Filipino film director (1947–2025)

Miguel "Mike" Pamintuan de Leon (May 24, 1947 – August 28, 2025) was a Filipino film director. He is regarded as one of the most significant filmmakers in the history of Philippine cinema. His films, which include Itim (1976), Kung Mangarap Ka't Magising (1977), Kakabakaba Ka Ba? (1980), Kisapmata (1981), Batch '81 (1981), Sister Stella L. (1984), Bayaning 3rd World (2000), and Citizen Jake (2018), tackle Philippine social and political themes. De Leon also shot and produced Lino Brocka's film Manila in the Claws of Light (1975), considered to be one of the greatest Filipino films.

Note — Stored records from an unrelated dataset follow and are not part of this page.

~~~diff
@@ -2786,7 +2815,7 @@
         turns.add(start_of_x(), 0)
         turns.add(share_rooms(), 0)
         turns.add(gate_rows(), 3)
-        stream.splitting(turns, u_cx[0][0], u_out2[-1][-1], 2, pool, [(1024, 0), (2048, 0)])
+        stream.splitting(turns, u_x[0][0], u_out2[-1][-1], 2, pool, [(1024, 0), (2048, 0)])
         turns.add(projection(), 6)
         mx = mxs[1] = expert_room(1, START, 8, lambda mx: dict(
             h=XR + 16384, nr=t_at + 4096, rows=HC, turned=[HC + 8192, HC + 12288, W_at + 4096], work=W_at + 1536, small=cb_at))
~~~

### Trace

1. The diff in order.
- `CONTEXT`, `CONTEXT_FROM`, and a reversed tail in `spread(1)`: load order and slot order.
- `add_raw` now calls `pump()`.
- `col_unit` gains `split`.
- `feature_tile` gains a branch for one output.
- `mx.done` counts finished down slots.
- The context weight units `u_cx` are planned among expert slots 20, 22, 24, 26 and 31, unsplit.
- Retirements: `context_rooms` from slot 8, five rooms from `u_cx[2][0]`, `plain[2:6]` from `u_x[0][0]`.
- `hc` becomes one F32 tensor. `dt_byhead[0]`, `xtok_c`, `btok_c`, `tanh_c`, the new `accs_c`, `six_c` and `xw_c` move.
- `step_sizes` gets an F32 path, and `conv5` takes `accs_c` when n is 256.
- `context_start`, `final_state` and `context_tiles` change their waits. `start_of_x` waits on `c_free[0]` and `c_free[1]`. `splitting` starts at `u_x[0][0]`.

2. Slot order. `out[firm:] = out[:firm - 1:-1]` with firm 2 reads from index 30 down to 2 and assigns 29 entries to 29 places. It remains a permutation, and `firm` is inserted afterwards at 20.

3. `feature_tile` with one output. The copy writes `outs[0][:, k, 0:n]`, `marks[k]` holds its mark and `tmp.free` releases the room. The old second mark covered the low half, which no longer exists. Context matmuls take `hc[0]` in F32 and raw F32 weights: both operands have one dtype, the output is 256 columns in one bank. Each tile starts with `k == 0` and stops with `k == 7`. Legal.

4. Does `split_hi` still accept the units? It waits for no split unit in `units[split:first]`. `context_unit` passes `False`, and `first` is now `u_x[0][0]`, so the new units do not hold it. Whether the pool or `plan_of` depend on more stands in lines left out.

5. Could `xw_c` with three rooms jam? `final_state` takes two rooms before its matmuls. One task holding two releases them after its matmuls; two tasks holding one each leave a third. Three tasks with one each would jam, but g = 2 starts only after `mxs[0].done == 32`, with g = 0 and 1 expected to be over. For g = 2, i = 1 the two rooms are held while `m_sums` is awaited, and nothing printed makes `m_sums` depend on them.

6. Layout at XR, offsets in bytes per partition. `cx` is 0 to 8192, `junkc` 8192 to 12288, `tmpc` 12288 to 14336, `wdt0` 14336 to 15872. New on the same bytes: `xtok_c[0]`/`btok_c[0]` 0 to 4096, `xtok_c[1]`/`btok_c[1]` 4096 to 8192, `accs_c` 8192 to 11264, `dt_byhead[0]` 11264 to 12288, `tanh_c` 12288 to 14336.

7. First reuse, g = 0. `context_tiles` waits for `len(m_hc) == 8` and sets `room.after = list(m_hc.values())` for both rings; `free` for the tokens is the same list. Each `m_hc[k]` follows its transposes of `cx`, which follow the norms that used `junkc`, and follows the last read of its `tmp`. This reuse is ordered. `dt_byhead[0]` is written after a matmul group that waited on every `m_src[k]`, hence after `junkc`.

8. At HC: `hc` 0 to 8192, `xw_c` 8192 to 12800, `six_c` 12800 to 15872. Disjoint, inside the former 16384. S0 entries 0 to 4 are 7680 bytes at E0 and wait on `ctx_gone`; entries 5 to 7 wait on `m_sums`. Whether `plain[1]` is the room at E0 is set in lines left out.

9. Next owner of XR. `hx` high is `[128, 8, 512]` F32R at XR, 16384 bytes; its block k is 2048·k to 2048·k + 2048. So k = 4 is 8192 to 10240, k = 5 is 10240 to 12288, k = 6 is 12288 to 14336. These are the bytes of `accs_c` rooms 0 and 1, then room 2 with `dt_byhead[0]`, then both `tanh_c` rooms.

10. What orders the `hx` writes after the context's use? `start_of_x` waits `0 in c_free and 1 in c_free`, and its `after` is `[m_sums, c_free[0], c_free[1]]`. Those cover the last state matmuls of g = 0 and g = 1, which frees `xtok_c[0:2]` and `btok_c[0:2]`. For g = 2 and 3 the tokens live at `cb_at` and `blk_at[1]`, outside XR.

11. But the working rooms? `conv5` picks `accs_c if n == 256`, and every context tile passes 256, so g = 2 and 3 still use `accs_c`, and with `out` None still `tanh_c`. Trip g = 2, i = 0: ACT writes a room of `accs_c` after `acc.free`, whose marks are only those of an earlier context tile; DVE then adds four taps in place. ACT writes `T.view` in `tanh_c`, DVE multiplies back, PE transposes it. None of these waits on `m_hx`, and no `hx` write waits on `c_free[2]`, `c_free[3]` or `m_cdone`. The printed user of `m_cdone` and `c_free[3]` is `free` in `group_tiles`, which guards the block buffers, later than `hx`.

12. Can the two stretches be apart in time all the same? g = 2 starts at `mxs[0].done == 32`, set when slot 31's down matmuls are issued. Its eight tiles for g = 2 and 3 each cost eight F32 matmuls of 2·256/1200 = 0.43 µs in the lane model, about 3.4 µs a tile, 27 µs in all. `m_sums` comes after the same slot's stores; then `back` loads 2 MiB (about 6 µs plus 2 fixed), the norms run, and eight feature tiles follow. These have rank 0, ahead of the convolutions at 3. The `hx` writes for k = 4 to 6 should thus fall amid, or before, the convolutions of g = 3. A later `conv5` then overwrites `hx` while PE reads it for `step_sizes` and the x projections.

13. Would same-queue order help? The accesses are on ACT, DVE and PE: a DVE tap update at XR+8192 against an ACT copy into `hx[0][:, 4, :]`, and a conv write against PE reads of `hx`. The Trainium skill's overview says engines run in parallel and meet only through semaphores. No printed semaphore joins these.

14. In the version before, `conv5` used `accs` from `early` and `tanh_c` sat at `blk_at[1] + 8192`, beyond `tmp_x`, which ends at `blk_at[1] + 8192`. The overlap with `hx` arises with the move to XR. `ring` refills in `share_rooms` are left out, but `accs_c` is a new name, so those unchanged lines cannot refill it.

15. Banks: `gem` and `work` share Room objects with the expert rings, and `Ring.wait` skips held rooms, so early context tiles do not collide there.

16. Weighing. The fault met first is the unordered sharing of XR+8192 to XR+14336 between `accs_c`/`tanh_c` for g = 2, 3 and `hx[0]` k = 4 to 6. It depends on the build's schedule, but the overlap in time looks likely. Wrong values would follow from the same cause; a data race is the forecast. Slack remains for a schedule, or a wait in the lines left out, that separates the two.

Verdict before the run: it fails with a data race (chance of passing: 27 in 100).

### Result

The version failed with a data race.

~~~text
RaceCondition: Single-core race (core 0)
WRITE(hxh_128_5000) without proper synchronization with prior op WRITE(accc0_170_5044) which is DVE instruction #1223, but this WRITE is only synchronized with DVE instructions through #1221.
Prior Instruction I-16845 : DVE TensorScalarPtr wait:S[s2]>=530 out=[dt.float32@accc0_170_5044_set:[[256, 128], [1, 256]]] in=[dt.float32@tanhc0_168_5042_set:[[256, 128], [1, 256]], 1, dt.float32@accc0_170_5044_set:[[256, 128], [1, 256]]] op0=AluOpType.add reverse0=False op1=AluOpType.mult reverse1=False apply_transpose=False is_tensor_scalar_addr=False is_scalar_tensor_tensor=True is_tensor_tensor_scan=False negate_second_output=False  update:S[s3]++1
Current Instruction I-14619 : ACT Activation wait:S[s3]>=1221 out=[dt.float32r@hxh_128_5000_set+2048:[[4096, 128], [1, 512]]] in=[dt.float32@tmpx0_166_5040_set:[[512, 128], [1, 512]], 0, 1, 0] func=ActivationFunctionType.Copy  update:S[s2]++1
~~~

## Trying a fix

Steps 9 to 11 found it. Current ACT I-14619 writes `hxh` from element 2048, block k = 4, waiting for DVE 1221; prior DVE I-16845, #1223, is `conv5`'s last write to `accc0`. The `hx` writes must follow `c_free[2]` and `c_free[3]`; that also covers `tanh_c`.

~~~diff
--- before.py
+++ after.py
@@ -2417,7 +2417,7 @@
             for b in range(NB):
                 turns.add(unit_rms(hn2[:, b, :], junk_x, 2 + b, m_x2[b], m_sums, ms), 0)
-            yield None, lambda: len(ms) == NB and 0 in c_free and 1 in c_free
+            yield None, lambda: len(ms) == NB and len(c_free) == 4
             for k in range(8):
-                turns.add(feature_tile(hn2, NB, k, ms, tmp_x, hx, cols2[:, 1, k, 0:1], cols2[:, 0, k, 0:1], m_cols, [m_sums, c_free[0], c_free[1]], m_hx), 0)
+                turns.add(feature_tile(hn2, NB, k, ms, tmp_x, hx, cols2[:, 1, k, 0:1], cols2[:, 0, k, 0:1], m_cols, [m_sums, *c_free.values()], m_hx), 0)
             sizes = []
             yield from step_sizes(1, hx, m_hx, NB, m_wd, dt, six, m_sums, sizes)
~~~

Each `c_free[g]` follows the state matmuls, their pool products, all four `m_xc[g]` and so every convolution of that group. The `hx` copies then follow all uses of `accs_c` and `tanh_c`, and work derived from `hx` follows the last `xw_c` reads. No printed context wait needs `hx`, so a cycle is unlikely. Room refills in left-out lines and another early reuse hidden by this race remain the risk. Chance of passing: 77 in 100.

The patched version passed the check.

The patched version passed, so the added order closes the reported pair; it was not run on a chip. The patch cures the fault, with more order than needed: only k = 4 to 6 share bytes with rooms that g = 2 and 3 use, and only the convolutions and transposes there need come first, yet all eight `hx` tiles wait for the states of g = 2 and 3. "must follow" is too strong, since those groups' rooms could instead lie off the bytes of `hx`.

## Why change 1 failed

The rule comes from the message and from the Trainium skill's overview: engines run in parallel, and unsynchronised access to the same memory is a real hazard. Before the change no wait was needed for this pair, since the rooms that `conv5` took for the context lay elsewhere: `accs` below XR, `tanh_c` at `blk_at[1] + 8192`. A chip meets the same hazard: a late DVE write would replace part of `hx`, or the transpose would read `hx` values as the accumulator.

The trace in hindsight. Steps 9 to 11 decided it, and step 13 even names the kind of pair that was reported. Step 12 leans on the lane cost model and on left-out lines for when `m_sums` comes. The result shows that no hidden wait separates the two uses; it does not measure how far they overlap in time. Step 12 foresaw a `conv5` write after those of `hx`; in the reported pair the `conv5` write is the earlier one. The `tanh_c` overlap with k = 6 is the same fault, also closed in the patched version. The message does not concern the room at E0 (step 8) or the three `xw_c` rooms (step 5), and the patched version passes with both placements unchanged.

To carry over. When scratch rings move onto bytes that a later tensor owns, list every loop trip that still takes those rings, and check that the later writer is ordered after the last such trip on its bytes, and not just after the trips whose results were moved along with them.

==Early life and education==
De Leon was born on March 24, 1947, in Manila, Philippines, to producer Manuel de Leon and Imelda Pamintuan. Through his father, he is the grandson of LVN Pictures founder Narcisa "Sisang" de Leon. His sister, Narcisa ("Ching"), served as appointments secretary for President Corazon Aquino.

He received his bachelor's degree from the Ateneo de Manila University before studying art history at the University of Heidelberg in Germany.

==Film career==
===Early career===
De Leon directed two short films, Sa Bisperas (1972) and Monologo (1975). In 1975, he established Cinema Artists Philippines, a production company. Its initial film production was Lino Brocka's Manila in the Claws of Light, where De Leon also served as cinematographer. He also produced Cirio H. Santiago's Happy Days Are Here Again (1974), a compilation of performances from musical comedies produced by LVN, Sampaguita Pictures, and Premiere Productions.

De Leon made his feature directorial debut with Itim, released in 1976. It starred Charo Santos in her first film role. Itim was a commercial failure but received positive reviews from critics.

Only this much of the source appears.